There have been many efforts to get girls and minority students in STEM — science, technology, engineering and math. But Micha Espinosa didn’t hear a lot about getting them into the arts. So, she’s working to change it. 

Espinosa is a professor in Arizona State University's School of Music Dance and Theater, as well as the author of several books for Latino and Latinx actors, including a book of monologues, scenes and training. 

Now, she’s hoping to create a pipeline from local high schools into the performing arts for Latino students with the new Latinx Leadership Academy in the Performing Arts. She wants to counter the message that you can’t have a career in her field. 

Interview highlights

How do you fill the resource gap?

MICHA ESPINOSA: And then through my research, I also noted in all of my books, I've been finding out that there weren't a lot of resources. I'll give you an example. So if you were a Latino student, an actor, let's say, and you are interested in finding a monologue for you. Well, here's a book of a 1,000 monologues. You open it up and there's not one monologue where you can see yourself represented, in a book of a 1,000 monologues.
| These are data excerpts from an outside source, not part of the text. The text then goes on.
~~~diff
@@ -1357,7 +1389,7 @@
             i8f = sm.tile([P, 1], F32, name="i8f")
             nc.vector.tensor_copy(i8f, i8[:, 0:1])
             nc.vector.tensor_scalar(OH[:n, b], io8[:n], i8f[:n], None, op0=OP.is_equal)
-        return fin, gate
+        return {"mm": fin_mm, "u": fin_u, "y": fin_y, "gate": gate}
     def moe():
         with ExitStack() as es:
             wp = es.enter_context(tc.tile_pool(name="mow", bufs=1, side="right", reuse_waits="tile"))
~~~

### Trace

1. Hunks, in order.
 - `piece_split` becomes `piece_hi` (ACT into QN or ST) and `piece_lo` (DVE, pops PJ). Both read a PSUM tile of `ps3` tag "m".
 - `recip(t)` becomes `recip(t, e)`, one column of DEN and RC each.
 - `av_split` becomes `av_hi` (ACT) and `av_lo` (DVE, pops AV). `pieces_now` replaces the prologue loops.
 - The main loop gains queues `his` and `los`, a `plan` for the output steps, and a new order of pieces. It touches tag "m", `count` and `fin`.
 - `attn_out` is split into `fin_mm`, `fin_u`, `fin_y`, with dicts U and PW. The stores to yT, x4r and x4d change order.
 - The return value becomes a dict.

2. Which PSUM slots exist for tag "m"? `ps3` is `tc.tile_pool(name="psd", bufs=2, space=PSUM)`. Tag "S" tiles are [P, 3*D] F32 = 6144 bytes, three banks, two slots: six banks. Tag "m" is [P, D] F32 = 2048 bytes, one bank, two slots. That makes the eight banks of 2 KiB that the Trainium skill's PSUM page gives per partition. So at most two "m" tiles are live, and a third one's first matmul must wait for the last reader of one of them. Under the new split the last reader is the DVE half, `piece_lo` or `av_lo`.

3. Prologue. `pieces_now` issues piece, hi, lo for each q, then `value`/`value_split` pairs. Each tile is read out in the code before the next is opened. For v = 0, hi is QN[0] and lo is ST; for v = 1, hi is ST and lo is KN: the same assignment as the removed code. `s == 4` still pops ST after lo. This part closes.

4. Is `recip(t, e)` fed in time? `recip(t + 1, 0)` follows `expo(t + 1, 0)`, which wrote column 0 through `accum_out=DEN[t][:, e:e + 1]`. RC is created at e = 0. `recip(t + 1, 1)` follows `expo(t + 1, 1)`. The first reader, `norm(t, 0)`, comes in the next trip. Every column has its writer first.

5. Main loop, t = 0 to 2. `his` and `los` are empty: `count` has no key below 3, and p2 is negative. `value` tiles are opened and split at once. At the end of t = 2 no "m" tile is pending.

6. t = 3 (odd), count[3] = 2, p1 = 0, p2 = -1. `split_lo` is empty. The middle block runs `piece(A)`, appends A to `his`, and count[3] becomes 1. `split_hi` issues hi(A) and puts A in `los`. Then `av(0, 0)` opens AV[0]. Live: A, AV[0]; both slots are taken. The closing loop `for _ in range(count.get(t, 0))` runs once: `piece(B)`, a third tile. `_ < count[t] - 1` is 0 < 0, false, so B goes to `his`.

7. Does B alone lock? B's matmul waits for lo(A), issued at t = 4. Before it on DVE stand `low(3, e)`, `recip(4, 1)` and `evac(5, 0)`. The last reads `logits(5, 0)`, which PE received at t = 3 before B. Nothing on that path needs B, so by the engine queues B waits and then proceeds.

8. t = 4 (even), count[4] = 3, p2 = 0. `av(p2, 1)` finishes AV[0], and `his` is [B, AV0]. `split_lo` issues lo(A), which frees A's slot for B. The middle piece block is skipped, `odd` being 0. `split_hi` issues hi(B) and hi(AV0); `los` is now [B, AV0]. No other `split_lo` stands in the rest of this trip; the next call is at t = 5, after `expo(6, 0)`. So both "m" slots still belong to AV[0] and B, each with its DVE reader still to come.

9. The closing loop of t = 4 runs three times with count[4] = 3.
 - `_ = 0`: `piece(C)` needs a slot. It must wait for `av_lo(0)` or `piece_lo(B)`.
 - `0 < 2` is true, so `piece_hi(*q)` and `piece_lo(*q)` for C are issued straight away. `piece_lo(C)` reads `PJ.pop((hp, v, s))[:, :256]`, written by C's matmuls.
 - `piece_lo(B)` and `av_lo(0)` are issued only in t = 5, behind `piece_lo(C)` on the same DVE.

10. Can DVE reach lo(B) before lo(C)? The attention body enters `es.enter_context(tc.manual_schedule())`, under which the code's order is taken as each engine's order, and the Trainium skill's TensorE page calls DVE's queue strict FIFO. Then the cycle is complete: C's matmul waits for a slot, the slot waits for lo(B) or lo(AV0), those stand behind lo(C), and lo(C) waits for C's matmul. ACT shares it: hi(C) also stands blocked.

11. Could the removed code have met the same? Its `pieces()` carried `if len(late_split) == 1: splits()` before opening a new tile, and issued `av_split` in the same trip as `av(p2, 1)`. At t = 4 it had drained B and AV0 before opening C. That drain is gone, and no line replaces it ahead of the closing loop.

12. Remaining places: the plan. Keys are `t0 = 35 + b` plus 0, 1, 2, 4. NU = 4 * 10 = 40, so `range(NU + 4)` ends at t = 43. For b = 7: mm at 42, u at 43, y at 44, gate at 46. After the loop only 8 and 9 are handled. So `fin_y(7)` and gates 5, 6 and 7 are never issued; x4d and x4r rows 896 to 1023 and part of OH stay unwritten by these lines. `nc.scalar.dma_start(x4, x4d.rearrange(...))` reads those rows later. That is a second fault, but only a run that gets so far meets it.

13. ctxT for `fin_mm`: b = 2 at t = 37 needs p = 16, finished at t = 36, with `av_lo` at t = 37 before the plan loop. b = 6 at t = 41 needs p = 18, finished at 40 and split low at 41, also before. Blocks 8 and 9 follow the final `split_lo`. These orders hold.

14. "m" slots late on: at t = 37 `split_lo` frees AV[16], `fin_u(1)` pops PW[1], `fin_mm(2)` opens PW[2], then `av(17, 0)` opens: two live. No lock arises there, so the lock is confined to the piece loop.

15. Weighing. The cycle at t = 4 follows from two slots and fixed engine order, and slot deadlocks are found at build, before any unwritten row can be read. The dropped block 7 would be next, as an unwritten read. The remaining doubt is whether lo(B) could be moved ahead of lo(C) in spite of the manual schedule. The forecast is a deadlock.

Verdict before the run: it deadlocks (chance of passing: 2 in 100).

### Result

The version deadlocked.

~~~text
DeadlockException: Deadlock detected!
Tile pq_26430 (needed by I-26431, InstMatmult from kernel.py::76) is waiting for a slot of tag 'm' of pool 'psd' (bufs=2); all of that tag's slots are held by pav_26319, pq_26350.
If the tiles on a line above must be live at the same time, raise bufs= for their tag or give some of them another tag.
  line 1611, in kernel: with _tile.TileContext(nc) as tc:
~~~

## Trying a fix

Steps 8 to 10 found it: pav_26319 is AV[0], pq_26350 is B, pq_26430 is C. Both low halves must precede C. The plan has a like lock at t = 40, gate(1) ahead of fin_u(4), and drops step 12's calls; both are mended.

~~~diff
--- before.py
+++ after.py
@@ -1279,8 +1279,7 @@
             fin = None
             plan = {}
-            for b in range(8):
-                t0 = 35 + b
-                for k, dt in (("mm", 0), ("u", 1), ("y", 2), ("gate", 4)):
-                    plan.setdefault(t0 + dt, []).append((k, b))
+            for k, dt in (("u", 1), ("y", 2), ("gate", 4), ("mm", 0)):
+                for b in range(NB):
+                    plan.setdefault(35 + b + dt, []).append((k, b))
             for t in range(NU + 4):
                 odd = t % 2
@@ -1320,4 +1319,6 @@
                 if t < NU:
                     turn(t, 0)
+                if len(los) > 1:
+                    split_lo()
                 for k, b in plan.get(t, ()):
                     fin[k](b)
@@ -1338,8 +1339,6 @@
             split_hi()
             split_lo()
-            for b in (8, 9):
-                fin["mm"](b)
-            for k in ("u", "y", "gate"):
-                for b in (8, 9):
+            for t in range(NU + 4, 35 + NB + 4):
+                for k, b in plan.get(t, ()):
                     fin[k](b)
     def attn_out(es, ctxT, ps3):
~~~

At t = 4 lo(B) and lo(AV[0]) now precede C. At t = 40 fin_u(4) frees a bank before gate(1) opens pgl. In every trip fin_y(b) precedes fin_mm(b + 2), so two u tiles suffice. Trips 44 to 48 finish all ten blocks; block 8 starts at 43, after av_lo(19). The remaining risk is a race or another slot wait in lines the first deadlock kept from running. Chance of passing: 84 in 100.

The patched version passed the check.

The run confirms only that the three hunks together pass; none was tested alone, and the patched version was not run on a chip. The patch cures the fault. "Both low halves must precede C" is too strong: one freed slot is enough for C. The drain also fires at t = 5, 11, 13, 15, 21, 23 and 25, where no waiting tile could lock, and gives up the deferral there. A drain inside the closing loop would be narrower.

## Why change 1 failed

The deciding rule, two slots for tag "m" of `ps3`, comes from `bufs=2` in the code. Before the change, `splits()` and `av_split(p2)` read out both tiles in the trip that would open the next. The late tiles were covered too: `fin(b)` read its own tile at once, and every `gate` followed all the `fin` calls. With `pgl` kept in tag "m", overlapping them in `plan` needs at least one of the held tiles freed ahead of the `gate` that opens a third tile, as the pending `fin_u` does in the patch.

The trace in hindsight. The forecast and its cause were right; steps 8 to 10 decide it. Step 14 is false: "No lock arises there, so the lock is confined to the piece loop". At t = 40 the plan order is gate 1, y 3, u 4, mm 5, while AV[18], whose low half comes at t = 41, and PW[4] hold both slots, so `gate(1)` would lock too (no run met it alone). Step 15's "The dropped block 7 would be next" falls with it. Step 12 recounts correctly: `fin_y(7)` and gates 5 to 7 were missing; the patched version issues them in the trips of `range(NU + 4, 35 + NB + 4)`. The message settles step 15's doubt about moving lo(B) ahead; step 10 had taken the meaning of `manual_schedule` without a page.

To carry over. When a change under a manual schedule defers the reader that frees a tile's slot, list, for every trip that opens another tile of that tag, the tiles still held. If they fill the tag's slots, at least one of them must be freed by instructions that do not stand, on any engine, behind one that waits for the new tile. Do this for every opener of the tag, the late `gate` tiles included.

So that's why I wrote "Monologues for Latino Actors," co-edited "Scenes for Latinx Actors." And now I have a book on Latinx actor training.

How will your academy work?

ESPINOSA: Local high schools here, I'm gonna start it here in Arizona. And I'm hoping that this becomes a model that can be used across the country. And the idea would be to recruit students in their junior year. And then during this leadership academy, there's four modules. One would be about understanding the careers in the performing arts, getting an orientation to the academy to university life, strategic goal setting. And then learning how to communicate your story. And one of those best practices for the industry for getting into school. And then looking to the future, how to find those scholarships, how to apply to school and how to take back what they've learned in the Latinx Leadership Academy back to their high schools so that they can offer it to their communities.

How do you tailor this kind of training to Latinx students?

ESPINOSA: Well, there's a huge canon of Latinx writers and there's a large community of Latinx, Latin theater artists across the country and theaters where they could work. And so to understand the field and then have pedagogy or training that is culturally responsive. Where English and Spanish is invited so they can explore their linguistic identity. They can also explore the stories from their culture and then find their own stories, bring their own stories which are generally bicultural, bicultural stories.

Will this extend to the lack of representation in Hollywood?

ESPINOSA: Well, exactly this is what this program will do. Hopefully it will start solving that problem. It's an empowerment program. The idea is to motivate and empower students in their identity. And in high school, it's a really unique time to explore one's identity and especially their cultural identity.

So for Latin students to celebrate their cultural identity, there's not a lot of places where they get to do that, where they get to connect with their heritage, their language, their traditions and, and take that sense of pride and belonging into their craft, into their skill building and that they need to understand all the fields. And the goal is Latin directors, writers, designers, yes, actors, dancers, musicians, all of it, we need all the roles filled.

How would this kind of training have changed your life?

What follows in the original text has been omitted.